The recipe features simple ingredients and can be customized with your favorite vegetables or nuts, making it versatile and satisfying.
Quick and Delicious Vegan Avocado Pesto Spaghetti
This dish features al dente spaghetti tossed in a luscious avocado pesto made with fresh basil, garlic, and lemon juice. The recipe takes about 20 minutes from start to finish and serves 4 people.
Ingredients
- 12 oz spaghetti
- 2 ripe avocados, pitted and peeled
- 2 cups fresh basil leaves
- 2 cloves garlic, minced
- 1/4 cup lemon juice
- 1/4 cup olive oil
- Salt and pepper to taste
- Cherry tomatoes, halved (optional for garnish)
- Pine nuts or walnuts for topping (optional)
Instructions
- Cook the Spaghetti: In a large pot of salted boiling water, cook the spaghetti according to package instructions until al dente. Reserve 1/2 cup of pasta water, then drain the spaghetti.

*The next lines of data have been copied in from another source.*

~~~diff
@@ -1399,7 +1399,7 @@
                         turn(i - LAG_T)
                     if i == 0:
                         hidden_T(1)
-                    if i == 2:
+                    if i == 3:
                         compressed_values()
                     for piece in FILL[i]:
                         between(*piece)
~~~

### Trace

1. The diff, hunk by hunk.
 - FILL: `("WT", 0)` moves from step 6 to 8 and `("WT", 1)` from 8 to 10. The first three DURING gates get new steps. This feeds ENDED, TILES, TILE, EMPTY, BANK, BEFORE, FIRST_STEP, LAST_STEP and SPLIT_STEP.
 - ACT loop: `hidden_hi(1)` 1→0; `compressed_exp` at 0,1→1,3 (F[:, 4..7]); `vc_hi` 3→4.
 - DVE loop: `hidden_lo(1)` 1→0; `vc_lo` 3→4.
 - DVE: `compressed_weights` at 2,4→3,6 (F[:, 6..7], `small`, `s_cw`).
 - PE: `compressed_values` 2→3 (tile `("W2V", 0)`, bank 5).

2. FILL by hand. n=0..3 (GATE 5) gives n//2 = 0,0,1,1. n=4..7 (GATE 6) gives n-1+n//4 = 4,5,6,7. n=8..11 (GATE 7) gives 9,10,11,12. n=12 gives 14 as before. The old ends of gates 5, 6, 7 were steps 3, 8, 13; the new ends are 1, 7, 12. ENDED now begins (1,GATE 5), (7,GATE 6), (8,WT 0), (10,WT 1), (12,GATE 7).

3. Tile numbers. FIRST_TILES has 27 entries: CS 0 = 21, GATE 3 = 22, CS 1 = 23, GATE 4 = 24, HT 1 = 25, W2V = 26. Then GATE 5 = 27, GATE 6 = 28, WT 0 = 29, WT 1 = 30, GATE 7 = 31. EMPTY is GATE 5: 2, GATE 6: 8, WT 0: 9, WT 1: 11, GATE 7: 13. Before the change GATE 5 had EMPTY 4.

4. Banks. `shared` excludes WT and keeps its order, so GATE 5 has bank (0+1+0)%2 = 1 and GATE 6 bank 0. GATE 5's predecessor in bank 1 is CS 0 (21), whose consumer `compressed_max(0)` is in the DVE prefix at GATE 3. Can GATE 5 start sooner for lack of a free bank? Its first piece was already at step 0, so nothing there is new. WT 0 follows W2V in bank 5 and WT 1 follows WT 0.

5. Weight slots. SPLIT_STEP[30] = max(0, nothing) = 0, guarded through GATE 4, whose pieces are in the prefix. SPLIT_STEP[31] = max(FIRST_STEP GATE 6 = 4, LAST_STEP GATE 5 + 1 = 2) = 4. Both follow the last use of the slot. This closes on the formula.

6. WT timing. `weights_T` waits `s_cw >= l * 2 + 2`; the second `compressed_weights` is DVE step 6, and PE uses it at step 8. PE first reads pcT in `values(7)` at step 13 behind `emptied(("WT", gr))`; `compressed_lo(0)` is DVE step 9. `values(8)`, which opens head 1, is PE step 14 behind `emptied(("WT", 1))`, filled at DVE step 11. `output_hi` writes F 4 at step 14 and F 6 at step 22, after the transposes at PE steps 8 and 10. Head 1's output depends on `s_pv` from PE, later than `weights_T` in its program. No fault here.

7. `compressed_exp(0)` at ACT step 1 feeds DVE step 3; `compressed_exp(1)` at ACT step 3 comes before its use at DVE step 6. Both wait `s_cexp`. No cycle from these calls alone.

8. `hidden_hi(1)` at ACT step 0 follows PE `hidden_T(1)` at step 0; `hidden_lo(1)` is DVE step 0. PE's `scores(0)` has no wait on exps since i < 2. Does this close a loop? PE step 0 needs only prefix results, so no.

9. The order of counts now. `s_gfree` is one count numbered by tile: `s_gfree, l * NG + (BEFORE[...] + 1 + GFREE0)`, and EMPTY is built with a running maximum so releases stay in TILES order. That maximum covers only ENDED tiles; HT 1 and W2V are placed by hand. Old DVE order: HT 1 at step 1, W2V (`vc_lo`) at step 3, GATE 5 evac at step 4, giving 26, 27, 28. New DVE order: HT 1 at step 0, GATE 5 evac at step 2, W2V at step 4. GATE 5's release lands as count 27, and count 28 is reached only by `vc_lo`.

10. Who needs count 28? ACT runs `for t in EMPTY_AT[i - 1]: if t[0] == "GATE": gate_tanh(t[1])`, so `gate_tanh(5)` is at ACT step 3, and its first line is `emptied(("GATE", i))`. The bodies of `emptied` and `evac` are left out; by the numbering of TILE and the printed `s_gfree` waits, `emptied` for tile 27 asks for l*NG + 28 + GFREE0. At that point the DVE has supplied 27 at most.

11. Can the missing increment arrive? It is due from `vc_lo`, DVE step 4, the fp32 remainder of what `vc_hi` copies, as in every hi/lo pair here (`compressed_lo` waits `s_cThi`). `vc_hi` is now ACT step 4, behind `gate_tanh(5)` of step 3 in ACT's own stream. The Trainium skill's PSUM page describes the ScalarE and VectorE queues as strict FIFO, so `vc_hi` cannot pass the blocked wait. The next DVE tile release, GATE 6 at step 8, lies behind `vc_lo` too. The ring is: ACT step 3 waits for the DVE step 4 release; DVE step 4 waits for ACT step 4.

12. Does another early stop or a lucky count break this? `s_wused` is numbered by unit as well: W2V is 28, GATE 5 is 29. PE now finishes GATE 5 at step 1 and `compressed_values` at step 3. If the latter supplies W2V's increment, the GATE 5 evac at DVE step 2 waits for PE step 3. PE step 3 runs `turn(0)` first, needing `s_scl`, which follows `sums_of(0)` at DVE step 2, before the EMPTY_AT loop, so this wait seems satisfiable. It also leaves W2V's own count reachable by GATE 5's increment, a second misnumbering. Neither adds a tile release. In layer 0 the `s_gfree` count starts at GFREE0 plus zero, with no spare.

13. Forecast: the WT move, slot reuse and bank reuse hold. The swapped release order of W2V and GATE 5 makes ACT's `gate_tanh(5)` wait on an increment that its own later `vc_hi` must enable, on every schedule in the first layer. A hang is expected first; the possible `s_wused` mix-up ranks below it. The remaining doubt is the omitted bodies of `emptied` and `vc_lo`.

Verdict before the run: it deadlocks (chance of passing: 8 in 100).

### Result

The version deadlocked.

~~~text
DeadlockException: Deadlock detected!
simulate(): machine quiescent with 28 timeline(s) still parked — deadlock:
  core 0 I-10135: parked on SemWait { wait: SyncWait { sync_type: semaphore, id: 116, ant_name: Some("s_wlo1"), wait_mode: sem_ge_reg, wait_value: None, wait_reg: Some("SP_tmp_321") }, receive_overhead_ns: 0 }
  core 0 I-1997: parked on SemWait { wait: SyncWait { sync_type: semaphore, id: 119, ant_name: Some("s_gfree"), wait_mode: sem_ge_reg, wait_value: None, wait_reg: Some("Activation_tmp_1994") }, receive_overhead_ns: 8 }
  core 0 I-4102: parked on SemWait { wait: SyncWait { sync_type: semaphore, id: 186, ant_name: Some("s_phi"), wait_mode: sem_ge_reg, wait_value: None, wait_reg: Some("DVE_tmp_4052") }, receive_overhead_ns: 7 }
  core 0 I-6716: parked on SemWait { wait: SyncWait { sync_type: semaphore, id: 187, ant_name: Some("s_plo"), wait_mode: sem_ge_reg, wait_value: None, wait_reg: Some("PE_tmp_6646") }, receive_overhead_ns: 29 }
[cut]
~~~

- Make the Pesto: In a food processor, combine the avocados, basil, garlic, lemon juice, and olive oil. Blend until smooth and creamy. If the pesto is too thick, add reserved pasta water a little at a time until desired consistency is reached.
- Combine: In a large bowl, toss the cooked spaghetti with the avocado pesto until well coated. Season with salt and pepper to taste.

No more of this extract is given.